Definition. Fenchel Conjugate
The Fenchel conjugate of a function \(f: \mathbb{R}^n \to \mathbb{R} \cup \{\pm\infty\}\) is defined as:
\[f^\ast(y) = \sup_{x \in \mathbf{dom} f} (y^T x - f(x))\]The domain of \(f^\ast\) consists of all \(y \in \mathbb{R}^n\) for which this supremum is finite.
Geometric Intuition (Negative Intercept): The term \(y^T x - f(x)\) can be interpreted as the negative of the intercept of a supporting hyperplane to the graph of \(f\). Consider a hyperplane defined by \(h(\xi) = y^T \xi - c\). We want this hyperplane to support \(f\), meaning \(f(\xi) \ge y^T \xi - c\) for all \(\xi\), or equivalently, \(c \ge y^T \xi - f(\xi)\) for all \(\xi\). To find the “tightest” such support (the hyperplane that is “closest” to \(f\) from below), we choose the smallest possible \(c\), which is \(c = \sup_{\xi} (y^T \xi - f(\xi)) = f^\ast(y)\). Thus, the supporting hyperplane with “slope” \(y\) is \(h(\xi) = y^T \xi - f^\ast(y)\). The intercept of this hyperplane on the vertical axis (where \(\xi = 0\)) is \(-f^\ast(y)\). So, \(f^\ast(y)\) is the negative of the intercept of the supporting hyperplane to \(f\) with slope \(y\).
Relation to Legendre Transform
The Fenchel conjugate generalizes the classical Legendre transform. If \(f\) is differentiable and strictly convex, then the supremum in the definition of \(f^\ast(y)\) is attained at a unique \(x\) where \(\nabla f(x) = y\). Let \(x(y) = (\nabla f)^{-1}(y)\). Then,
\[f^\ast(y) = y^T x(y) - f(x(y))\]This is the form often seen in physics and classical mechanics, covered in our Variational Calculus crash course. The Fenchel conjugate does not require differentiability.
Properties of the Fenchel Conjugate
- Convexity: \(f^\ast(y)\) is always a convex function, regardless of whether \(f(x)\) is convex. (It’s a supremum of affine functions of \(y\)).
Fenchel-Young Inequality: For any \(x \in \mathbf{dom} f\) and \(y \in \mathbf{dom} f^\ast\):
\[f(x) + f^\ast(y) \ge x^T y\]Equality holds if and only if \(y \in \partial f(x)\) (or equivalently, \(x \in \partial f^\ast(y)\) if \(f\) is convex and closed).
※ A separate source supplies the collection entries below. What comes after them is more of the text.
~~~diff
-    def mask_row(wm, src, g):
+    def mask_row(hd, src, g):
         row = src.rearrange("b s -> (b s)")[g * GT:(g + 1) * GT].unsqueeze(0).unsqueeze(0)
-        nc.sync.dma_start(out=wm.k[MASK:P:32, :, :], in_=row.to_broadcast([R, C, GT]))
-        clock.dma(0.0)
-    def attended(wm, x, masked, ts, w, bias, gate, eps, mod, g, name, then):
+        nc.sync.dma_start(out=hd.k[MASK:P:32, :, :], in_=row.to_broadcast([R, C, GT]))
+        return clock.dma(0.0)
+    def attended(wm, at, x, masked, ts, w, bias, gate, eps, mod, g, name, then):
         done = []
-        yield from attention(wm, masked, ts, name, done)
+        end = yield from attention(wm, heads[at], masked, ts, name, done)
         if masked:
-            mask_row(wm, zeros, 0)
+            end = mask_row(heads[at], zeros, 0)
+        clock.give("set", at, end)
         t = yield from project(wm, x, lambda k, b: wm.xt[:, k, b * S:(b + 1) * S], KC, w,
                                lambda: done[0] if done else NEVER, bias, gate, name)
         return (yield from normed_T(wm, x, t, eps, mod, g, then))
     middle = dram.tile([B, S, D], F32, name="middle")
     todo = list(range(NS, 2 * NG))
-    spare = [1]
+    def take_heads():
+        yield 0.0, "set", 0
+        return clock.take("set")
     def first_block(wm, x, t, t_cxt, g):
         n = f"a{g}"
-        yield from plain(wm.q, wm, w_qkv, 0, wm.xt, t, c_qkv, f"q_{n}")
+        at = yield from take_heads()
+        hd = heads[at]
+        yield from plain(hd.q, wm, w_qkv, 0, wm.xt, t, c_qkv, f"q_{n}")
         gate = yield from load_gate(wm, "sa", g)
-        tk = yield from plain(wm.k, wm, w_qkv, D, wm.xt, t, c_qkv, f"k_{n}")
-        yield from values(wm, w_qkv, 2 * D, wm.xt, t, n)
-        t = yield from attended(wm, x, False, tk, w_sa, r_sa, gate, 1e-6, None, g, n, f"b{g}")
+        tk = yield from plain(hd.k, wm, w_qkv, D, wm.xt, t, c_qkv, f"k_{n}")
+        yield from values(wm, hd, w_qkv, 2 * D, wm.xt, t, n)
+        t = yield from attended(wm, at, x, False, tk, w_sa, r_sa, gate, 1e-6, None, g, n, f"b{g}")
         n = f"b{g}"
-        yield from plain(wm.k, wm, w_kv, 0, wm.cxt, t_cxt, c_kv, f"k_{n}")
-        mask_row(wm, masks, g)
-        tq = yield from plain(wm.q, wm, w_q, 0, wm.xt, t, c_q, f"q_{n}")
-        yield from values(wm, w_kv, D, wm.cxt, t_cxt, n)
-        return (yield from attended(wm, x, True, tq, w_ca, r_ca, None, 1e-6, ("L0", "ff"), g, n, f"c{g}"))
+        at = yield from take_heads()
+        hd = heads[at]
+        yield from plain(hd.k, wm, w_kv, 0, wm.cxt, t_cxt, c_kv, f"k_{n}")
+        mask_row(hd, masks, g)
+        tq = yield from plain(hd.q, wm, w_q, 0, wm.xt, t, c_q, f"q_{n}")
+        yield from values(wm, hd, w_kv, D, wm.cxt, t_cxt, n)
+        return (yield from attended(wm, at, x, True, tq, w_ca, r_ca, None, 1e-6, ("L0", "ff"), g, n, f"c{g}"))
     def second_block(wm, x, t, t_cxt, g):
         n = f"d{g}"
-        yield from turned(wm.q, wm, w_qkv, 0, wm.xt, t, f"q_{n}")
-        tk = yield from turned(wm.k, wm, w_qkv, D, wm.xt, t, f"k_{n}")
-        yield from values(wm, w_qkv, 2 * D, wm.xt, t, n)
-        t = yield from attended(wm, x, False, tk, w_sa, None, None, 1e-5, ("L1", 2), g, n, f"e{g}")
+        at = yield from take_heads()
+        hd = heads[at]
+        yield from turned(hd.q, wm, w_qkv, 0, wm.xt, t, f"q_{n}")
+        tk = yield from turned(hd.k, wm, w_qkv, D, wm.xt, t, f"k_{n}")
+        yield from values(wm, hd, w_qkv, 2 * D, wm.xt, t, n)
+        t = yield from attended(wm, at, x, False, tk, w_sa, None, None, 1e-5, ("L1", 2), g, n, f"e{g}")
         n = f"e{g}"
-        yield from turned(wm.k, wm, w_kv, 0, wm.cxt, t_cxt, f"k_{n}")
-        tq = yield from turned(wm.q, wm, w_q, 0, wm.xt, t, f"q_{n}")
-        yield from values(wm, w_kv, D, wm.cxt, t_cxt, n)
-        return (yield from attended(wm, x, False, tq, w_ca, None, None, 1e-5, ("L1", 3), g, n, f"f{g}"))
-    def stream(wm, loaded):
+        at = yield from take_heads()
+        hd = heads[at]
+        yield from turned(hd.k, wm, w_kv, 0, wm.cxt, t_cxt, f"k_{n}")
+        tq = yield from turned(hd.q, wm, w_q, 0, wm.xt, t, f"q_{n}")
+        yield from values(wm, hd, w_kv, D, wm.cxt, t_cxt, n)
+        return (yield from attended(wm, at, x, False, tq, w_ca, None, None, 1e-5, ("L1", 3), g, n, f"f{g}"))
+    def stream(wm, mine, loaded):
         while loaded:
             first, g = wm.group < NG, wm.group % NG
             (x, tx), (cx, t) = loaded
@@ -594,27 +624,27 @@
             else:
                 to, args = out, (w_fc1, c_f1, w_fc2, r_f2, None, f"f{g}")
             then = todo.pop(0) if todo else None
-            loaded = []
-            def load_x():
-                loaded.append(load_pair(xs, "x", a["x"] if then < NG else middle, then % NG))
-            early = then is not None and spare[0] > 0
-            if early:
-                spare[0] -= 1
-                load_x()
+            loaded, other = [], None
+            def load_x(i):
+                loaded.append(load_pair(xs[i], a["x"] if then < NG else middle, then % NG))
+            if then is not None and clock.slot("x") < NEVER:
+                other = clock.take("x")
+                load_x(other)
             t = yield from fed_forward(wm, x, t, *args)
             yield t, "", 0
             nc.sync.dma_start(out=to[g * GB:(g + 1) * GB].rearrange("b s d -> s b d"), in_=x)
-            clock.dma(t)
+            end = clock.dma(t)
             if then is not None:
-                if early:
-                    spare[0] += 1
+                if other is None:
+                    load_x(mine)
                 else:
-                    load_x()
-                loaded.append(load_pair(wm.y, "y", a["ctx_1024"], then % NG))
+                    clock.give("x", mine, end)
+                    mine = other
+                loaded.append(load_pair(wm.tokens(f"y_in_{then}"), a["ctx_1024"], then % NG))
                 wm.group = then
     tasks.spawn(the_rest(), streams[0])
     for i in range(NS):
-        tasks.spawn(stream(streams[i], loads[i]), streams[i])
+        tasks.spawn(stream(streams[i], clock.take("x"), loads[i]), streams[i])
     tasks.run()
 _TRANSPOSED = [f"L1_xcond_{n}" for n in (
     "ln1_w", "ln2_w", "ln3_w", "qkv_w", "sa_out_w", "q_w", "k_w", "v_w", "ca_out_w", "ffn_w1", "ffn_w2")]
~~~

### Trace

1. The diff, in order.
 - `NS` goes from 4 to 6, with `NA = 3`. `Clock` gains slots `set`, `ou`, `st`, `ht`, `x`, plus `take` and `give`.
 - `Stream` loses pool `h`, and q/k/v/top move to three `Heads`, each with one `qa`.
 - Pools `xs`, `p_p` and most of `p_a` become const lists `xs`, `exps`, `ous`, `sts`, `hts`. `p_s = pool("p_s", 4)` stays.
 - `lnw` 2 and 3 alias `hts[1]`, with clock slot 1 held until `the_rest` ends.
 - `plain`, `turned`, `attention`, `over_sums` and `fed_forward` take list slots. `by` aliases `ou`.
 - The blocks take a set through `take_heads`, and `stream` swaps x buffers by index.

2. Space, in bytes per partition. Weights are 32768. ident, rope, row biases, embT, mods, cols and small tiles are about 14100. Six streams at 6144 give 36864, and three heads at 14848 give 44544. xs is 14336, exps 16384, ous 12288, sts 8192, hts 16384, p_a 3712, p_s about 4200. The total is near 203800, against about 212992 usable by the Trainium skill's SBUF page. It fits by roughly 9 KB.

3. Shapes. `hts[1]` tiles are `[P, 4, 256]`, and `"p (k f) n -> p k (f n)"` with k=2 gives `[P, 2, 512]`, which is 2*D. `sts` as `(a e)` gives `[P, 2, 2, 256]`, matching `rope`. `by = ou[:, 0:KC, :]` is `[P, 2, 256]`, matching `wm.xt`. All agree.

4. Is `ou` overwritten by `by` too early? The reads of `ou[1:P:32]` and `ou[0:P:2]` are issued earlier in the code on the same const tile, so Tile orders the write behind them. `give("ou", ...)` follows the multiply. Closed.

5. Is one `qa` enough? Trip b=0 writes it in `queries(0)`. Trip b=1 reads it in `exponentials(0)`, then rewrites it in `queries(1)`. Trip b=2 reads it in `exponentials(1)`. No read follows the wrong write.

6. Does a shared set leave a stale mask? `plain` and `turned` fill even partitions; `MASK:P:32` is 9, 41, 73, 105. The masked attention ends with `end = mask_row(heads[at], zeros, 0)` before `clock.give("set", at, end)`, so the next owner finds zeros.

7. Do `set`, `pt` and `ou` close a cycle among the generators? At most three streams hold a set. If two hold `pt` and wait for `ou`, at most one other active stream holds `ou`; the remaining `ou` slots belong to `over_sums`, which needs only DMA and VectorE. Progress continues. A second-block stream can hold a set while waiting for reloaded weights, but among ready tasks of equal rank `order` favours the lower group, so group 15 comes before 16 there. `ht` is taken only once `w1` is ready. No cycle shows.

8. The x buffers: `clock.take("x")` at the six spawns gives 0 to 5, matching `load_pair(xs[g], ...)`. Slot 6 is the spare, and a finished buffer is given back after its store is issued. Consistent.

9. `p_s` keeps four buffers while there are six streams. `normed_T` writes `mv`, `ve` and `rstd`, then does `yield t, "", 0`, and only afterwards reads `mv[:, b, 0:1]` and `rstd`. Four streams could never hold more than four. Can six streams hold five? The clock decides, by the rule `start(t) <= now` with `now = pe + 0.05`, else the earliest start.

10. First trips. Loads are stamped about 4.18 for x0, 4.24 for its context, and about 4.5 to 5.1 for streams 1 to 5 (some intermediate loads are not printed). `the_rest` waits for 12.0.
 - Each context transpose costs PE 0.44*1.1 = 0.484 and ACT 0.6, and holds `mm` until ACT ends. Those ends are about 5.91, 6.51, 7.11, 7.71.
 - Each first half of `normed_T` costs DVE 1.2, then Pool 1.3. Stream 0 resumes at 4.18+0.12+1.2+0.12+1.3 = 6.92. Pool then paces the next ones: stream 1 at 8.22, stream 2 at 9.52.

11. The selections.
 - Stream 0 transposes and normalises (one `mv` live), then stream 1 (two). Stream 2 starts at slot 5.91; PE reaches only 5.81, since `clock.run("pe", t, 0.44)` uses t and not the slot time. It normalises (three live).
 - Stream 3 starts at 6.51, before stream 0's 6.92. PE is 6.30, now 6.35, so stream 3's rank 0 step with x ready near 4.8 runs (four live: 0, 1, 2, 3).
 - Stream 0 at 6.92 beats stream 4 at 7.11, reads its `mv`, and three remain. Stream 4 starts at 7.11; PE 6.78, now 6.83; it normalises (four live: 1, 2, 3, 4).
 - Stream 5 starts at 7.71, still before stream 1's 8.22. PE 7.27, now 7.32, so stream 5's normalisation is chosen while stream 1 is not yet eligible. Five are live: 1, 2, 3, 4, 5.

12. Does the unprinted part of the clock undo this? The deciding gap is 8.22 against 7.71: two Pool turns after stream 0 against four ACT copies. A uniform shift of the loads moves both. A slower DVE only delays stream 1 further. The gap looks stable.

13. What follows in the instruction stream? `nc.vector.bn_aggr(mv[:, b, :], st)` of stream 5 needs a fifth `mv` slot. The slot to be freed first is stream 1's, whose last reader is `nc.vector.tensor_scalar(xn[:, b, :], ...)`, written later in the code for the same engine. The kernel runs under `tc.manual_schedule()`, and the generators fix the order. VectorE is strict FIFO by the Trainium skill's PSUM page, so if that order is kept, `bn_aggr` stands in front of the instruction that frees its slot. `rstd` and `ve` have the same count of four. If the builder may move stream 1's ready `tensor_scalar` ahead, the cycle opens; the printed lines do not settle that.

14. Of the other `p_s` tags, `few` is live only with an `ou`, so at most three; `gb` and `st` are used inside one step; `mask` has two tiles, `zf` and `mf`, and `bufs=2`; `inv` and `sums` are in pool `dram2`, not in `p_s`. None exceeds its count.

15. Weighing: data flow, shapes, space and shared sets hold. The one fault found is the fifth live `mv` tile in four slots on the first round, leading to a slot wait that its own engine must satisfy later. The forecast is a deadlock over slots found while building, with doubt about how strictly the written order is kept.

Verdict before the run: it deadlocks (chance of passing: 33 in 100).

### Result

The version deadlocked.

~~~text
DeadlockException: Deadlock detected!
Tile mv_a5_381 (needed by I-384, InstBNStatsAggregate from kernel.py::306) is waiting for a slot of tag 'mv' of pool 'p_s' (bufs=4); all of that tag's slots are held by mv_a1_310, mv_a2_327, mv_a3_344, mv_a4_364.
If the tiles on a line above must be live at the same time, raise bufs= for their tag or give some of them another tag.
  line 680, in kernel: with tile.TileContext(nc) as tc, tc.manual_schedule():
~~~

- Biconjugate (Fenchel-Moreau Theorem): If \(f\) is a proper, closed, and convex function, then \(f^{\ast\ast}(x) = (f^\ast)^\ast(x) = f(x)\).
Examples of Fenchel Conjugates
Affine function: \(f(x) = a^T x + b\). \(f^\ast(y) = \sup_x (y^T x - (a^T x + b)) = \sup_x ((y-a)^T x - b)\). This supremum is \(-b\) if \(y-a=0\) (i.e., \(y=a\)), and \(\infty\) otherwise. So, \(f^\ast(y) = \begin{cases} -b & \text{if } y=a \\ \infty & \text{if } y \neq a \end{cases}\). This is an indicator function of the point \(\{a\}\) (up to a constant).
Quadratic function: \(f(x) = \frac{1}{2} x^T Q x\) where \(Q \succ 0\) (positive definite symmetric). To find the supremum of \(y^T x - \frac{1}{2} x^T Q x\), we set the gradient with respect to \(x\) to zero: \(y - Qx = 0 \implies x = Q^{-1}y\). Substituting this back, \(f^\ast(y) = y^T (Q^{-1}y) - \frac{1}{2} (Q^{-1}y)^T Q (Q^{-1}y) = y^T Q^{-1} y - \frac{1}{2} y^T Q^{-1} y = \frac{1}{2} y^T Q^{-1} y\).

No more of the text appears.